#### [Task objective]
Each line of the listing that includes "another" should be reported.
Material for this task section start
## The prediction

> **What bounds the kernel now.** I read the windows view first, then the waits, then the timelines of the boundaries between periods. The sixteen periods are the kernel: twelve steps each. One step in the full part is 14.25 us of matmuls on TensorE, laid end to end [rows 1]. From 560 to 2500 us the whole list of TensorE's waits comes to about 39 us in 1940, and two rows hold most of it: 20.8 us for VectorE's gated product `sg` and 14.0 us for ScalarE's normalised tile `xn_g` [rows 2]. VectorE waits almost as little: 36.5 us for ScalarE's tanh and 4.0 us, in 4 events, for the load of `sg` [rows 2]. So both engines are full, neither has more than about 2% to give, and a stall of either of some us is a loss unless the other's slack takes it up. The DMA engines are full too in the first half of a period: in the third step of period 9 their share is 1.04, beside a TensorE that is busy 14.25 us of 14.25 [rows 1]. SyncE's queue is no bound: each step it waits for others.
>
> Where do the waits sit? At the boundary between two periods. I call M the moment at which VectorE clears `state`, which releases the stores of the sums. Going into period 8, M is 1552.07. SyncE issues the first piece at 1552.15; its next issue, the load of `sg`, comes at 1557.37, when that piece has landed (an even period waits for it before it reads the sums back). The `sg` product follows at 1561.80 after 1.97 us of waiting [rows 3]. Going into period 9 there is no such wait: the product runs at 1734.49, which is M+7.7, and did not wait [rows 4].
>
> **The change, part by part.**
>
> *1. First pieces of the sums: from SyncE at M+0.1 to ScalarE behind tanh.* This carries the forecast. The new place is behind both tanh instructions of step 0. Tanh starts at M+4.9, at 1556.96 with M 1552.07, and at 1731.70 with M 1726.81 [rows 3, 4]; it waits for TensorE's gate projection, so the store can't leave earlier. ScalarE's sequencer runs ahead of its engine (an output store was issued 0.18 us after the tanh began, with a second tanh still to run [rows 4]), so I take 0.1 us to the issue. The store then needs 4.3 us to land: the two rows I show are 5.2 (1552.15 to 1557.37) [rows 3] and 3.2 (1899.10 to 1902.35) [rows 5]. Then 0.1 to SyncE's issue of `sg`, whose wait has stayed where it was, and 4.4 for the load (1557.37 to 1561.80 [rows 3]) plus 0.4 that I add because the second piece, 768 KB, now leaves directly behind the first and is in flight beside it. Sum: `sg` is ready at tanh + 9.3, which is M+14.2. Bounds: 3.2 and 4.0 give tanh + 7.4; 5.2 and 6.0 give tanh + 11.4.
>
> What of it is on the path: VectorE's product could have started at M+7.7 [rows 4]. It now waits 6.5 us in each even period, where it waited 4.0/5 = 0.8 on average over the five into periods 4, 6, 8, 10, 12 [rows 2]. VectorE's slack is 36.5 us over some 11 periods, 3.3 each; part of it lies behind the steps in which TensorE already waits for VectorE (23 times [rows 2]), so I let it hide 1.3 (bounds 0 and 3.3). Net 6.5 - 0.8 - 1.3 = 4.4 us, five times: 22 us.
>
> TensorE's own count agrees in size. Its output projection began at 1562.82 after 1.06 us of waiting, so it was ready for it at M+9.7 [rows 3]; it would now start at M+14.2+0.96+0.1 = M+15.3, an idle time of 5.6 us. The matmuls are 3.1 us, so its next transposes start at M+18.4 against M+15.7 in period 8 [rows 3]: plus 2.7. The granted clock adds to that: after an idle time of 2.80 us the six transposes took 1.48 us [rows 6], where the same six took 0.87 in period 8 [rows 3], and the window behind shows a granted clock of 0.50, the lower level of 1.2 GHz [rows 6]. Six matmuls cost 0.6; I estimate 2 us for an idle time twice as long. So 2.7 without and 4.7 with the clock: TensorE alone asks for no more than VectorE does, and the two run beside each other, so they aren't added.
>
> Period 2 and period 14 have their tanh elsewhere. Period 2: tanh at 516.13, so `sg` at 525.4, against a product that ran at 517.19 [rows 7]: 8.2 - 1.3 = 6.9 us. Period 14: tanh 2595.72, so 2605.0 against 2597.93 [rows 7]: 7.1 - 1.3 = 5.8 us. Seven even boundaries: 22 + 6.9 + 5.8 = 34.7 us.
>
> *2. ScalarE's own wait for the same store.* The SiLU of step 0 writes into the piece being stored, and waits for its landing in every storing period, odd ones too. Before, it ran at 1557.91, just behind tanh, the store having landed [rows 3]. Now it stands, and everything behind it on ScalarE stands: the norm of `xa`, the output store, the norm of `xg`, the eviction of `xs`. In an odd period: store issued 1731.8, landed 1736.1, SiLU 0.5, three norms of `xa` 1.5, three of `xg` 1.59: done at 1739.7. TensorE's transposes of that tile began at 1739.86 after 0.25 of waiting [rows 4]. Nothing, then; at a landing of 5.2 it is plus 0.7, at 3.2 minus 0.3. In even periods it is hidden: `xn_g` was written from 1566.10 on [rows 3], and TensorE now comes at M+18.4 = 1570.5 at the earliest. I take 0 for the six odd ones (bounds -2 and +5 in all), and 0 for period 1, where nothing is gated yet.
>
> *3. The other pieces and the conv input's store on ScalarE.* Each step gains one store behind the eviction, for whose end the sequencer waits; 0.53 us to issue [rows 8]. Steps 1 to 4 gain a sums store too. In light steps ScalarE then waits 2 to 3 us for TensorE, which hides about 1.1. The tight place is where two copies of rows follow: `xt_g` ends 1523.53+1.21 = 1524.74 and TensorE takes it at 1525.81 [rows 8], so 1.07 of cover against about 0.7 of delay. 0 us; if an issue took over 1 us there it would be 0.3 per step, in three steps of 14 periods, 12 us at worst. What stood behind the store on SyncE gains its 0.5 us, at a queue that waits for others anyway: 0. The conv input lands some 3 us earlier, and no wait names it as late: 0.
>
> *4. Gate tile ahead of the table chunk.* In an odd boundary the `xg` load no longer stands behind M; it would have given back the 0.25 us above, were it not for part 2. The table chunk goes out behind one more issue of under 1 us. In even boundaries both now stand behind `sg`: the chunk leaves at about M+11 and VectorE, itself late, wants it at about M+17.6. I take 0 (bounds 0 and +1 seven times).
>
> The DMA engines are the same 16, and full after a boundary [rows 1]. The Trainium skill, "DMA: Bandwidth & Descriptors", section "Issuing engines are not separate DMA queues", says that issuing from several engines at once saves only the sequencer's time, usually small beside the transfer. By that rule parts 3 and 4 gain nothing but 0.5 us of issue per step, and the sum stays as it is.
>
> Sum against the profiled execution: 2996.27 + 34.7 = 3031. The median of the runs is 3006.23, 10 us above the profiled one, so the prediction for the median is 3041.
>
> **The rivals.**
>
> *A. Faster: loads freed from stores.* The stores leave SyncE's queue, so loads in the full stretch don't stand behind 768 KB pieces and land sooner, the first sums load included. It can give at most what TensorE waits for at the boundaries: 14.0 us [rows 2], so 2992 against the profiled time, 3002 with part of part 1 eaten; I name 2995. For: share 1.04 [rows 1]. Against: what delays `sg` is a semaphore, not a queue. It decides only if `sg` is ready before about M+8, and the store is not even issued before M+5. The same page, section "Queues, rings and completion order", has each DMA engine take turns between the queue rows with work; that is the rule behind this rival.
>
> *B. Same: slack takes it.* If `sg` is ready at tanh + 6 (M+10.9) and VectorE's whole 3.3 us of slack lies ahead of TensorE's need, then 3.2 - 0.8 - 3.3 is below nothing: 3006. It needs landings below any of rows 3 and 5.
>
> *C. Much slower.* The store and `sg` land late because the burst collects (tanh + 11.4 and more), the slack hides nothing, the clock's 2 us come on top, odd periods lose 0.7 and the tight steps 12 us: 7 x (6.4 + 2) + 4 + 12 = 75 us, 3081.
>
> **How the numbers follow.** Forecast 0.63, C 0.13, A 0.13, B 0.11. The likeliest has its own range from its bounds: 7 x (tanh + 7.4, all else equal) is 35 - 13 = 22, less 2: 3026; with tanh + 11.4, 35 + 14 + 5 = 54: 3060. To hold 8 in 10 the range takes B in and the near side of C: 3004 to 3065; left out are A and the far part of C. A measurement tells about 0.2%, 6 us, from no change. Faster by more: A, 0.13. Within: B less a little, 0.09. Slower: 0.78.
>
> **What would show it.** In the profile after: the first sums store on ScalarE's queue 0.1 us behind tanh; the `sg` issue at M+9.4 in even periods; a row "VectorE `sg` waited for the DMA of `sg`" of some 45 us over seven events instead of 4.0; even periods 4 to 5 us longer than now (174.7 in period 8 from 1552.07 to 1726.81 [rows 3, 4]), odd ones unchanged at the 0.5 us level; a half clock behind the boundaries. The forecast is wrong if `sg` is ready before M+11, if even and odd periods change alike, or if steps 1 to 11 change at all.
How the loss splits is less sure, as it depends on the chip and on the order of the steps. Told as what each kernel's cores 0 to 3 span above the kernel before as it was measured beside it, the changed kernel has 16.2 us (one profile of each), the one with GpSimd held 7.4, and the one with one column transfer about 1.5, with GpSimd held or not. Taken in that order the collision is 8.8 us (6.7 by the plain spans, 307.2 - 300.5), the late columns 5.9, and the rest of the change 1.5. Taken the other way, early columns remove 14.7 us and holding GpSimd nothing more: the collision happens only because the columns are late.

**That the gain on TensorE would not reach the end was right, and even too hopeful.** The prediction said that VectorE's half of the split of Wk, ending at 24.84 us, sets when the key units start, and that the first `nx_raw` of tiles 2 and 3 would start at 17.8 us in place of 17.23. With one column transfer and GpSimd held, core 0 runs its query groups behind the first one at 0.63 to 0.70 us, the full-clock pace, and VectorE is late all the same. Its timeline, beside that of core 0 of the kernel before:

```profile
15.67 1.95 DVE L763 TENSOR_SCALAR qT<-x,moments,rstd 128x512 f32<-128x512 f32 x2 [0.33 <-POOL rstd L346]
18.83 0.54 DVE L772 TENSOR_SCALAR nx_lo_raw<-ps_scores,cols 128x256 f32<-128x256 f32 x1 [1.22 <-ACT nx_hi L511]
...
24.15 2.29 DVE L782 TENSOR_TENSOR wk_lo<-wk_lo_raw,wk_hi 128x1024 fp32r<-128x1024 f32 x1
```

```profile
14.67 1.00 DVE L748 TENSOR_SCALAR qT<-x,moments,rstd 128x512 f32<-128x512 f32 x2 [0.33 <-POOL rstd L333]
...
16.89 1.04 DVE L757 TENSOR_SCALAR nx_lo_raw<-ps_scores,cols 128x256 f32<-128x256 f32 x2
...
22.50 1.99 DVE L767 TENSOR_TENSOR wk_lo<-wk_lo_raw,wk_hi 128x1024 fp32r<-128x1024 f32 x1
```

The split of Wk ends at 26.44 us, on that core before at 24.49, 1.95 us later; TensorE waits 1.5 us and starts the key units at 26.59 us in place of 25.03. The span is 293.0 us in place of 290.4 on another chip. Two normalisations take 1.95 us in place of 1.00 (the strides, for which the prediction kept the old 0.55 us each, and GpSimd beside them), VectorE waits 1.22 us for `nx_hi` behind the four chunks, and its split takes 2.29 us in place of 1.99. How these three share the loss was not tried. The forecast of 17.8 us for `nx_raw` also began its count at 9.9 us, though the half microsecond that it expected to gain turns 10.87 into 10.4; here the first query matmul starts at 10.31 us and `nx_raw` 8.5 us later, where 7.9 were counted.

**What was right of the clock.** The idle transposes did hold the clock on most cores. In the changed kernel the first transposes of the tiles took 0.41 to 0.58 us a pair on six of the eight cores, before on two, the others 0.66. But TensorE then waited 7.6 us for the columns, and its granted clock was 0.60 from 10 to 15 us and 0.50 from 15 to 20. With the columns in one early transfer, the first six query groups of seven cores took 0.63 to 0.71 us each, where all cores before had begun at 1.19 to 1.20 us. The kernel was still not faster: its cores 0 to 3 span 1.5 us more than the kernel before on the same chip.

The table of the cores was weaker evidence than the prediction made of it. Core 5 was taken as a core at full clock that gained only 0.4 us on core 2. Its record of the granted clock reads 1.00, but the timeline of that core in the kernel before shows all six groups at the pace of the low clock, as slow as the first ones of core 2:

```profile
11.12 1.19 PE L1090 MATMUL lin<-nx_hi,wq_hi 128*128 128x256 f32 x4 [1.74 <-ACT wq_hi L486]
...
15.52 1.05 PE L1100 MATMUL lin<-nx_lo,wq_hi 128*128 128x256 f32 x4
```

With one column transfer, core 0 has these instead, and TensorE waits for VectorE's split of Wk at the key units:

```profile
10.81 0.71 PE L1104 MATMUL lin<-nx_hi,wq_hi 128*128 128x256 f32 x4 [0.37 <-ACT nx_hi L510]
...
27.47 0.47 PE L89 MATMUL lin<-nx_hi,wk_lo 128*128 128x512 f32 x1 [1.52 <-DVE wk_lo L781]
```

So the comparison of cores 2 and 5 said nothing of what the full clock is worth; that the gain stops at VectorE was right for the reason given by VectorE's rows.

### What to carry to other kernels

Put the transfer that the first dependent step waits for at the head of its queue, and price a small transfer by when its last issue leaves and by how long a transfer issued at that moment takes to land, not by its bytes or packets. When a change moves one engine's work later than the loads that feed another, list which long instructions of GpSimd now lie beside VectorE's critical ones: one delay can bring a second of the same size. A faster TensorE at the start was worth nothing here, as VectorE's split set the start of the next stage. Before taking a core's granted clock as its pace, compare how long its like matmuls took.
Material for this task section end
#### [Exercise response]
The split of Wk ends at 26.44 us, on that core before at 24.49, 1.95 us later; TensorE waits 1.5 us and starts the key units at 26.59 us in place of 25.03. The span is 293.0 us in place of 290.4 on another chip. Two normalisations take 1.95 us in place of 1.00 (the strides, for which the prediction kept the old 0.55 us each, and GpSimd beside them), VectorE waits 1.22 us for `nx_hi` behind the four chunks, and its split takes 2.29 us in place of 1.99. How these three share the loss was not tried. The forecast of 17.8 us for `nx_raw` also began its count at 9.9 us, though the half microsecond that it expected to gain turns 10.87 into 10.4; here the first query matmul starts at 10.31 us and `nx_raw` 8.5 us later, where 7.9 were counted.
Put the transfer that the first dependent step waits for at the head of its queue, and price a small transfer by when its last issue leaves and by how long a transfer issued at that moment takes to land, not by its bytes or packets. When a change moves one engine's work later than the loads that feed another, list which long instructions of GpSimd now lie beside VectorE's critical ones: one delay can bring a second of the same size. A faster TensorE at the start was worth nothing here, as VectorE's split set the start of the next stage. Before taking a core's granted clock as its pace, compare how long its like matmuls took.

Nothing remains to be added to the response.